Aproximadamente entre dos y seis horas después de la muerte, los músculos se endurecen debido a un fenómeno conocido como rigor mortis. Este endurecimiento ocurre porque las proteínas responsables de la contracción muscular se bloquean, dejando el cuerpo rígido. Para los encargados de preparar un cuerpo para un funeral, como los embalsamadores, esto puede suponer un desafío técnico.
Luego entran en acción las bacterias que siempre han habitado nuestro cuerpo. Mientras vivimos, estas bacterias, especialmente las del intestino, están controladas por el sistema inmunológico. Tras la muerte, quedan libres para expandirse y comenzar su trabajo: descomponer tejidos, viajando por los vasos sanguíneos hacia órganos como el corazón y el cerebro. Este proceso, llamado putrefacción, suele completarse varios días después, produciendo gases que hinchan el cuerpo y rompen la piel, atrayendo insectos al festín.
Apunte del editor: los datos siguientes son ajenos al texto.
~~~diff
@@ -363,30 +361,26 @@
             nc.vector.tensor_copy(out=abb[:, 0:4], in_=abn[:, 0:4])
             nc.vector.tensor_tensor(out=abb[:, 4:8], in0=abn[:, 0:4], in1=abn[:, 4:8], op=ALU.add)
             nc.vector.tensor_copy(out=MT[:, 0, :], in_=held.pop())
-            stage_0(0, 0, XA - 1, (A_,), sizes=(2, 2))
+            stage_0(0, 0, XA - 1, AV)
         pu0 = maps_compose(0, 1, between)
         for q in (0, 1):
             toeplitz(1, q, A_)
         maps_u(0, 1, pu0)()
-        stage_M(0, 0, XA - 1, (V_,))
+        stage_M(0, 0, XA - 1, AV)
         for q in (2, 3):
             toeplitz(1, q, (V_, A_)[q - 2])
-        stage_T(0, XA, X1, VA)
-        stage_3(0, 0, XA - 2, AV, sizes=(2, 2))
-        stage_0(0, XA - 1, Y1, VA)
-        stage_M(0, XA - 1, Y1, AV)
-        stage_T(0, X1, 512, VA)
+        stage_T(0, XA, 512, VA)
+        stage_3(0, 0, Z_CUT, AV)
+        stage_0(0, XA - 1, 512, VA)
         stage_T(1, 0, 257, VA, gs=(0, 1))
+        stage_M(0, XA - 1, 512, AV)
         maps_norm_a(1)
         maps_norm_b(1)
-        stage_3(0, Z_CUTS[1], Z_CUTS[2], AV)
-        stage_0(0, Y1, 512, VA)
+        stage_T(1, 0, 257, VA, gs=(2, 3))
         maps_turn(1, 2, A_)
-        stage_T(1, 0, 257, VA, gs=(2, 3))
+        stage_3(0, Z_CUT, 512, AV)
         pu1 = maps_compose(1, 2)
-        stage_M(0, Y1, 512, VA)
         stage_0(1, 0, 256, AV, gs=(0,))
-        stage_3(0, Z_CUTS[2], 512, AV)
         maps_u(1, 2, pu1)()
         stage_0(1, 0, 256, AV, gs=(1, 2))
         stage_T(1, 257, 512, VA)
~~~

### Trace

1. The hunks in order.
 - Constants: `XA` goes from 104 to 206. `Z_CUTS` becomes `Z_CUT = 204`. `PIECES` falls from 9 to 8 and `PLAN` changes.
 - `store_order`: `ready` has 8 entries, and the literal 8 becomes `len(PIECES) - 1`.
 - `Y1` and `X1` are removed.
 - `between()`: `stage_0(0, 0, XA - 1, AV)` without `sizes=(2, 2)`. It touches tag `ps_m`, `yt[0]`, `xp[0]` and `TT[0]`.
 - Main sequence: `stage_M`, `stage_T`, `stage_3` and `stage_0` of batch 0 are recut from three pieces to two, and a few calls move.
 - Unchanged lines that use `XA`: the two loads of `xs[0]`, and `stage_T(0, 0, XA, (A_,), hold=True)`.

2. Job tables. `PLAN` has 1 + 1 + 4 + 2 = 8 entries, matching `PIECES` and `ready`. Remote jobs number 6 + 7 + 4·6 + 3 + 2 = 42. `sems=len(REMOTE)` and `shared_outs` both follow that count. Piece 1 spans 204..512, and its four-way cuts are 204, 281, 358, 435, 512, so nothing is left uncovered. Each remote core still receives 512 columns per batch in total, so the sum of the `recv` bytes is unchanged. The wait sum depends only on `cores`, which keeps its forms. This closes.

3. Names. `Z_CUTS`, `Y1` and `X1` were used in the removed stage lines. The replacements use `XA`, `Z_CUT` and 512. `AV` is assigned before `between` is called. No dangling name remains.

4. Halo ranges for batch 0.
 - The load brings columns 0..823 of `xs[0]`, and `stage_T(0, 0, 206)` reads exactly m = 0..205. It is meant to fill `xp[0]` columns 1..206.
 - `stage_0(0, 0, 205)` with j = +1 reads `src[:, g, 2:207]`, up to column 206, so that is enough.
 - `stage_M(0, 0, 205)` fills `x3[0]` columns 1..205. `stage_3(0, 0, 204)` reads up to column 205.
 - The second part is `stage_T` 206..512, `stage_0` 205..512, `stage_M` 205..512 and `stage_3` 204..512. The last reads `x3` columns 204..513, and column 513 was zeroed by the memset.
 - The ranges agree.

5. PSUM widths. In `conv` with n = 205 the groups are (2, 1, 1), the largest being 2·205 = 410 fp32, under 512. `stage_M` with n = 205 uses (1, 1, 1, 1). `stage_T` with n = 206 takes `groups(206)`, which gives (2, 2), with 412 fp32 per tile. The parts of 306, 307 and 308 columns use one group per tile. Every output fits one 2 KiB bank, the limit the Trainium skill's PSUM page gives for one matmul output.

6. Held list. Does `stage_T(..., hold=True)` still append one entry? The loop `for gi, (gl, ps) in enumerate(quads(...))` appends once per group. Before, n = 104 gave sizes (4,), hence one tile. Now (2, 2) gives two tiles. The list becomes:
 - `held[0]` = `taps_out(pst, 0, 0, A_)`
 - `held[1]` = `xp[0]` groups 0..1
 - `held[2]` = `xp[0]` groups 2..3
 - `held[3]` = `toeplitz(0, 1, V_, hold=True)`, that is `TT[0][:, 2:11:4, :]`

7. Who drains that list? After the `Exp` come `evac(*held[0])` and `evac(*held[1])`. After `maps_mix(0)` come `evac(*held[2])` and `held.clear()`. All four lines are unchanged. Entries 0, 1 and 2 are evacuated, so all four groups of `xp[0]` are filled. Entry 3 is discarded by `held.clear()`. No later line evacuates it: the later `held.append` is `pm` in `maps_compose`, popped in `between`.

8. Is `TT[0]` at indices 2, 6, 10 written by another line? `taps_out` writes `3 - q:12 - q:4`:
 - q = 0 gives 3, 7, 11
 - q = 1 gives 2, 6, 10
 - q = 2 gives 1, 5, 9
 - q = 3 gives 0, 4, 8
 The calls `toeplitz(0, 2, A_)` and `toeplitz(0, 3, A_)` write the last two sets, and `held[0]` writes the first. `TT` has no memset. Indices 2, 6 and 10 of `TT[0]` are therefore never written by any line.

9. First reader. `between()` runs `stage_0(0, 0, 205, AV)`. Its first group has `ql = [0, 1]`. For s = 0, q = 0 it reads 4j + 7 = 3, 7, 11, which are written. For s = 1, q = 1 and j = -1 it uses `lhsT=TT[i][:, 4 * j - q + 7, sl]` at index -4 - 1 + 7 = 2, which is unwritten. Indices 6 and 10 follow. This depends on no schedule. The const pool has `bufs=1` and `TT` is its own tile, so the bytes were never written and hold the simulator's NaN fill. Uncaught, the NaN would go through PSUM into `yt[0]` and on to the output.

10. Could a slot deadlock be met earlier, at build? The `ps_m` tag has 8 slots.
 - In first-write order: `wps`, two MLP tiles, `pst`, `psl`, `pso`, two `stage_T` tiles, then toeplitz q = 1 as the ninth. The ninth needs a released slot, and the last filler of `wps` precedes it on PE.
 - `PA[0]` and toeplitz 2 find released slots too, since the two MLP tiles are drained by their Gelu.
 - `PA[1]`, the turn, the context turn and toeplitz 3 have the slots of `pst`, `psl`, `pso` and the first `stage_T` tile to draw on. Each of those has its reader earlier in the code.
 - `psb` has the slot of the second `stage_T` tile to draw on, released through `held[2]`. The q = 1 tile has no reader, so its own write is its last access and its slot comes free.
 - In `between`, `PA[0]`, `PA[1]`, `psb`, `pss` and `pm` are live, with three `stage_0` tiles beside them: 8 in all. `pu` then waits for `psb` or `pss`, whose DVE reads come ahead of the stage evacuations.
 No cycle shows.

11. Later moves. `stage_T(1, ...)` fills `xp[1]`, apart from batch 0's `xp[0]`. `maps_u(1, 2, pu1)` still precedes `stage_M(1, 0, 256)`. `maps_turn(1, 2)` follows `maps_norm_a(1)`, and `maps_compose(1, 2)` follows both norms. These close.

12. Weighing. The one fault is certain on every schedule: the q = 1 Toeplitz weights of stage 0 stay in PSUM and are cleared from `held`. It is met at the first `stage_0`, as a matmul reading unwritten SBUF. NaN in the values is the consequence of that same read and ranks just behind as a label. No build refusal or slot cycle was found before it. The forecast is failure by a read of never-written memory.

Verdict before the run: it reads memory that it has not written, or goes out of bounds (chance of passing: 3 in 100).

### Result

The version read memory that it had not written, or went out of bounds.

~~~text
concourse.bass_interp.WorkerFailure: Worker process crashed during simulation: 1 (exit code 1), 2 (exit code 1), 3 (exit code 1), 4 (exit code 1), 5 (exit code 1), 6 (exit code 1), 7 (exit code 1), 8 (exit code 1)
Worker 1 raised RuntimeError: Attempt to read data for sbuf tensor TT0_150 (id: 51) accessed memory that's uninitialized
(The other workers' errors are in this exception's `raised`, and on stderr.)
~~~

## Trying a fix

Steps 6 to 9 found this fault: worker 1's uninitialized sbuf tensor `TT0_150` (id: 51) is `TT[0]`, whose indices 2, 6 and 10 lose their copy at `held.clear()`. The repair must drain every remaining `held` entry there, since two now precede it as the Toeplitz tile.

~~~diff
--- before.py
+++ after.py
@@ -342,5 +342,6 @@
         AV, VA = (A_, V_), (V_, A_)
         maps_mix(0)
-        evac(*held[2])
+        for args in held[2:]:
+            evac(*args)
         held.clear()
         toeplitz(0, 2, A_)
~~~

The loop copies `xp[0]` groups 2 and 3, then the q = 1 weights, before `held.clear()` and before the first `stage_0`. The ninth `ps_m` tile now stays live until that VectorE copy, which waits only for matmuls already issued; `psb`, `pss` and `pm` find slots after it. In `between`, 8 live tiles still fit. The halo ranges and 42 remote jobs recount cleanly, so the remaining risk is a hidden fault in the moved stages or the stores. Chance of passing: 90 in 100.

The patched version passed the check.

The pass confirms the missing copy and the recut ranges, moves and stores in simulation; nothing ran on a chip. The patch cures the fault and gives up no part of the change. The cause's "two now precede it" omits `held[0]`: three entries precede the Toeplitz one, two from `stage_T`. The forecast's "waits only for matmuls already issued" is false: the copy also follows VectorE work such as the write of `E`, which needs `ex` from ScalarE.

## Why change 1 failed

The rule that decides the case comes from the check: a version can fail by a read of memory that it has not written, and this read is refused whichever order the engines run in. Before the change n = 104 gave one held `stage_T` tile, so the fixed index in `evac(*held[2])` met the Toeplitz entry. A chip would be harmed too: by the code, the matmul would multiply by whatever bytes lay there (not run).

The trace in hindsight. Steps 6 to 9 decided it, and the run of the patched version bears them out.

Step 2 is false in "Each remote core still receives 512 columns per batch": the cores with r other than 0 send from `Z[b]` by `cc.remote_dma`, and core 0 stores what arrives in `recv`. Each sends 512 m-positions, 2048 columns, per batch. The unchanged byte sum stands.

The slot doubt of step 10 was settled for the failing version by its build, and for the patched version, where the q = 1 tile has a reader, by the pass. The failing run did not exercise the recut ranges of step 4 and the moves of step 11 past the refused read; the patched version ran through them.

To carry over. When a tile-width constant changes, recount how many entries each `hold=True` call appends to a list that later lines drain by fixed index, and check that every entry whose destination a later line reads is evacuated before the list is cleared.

La descomposición varía según factores como el entorno, la causa de muerte o incluso la ropa que lleva el cuerpo. Para retrasar este proceso, la humanidad ha desarrollado técnicas como el embalsamamiento. Desde métodos antiguos que usaban miel o vino, hasta técnicas modernas que emplean soluciones de formaldehído, el objetivo siempre ha sido preservar el cuerpo para honrar su memoria en los días siguientes a la muerte.
Aunque la descomposición es inevitable, es un recordatorio de que incluso en el final, el cuerpo sigue contando historias: las de un ciclo de vida que no se detiene.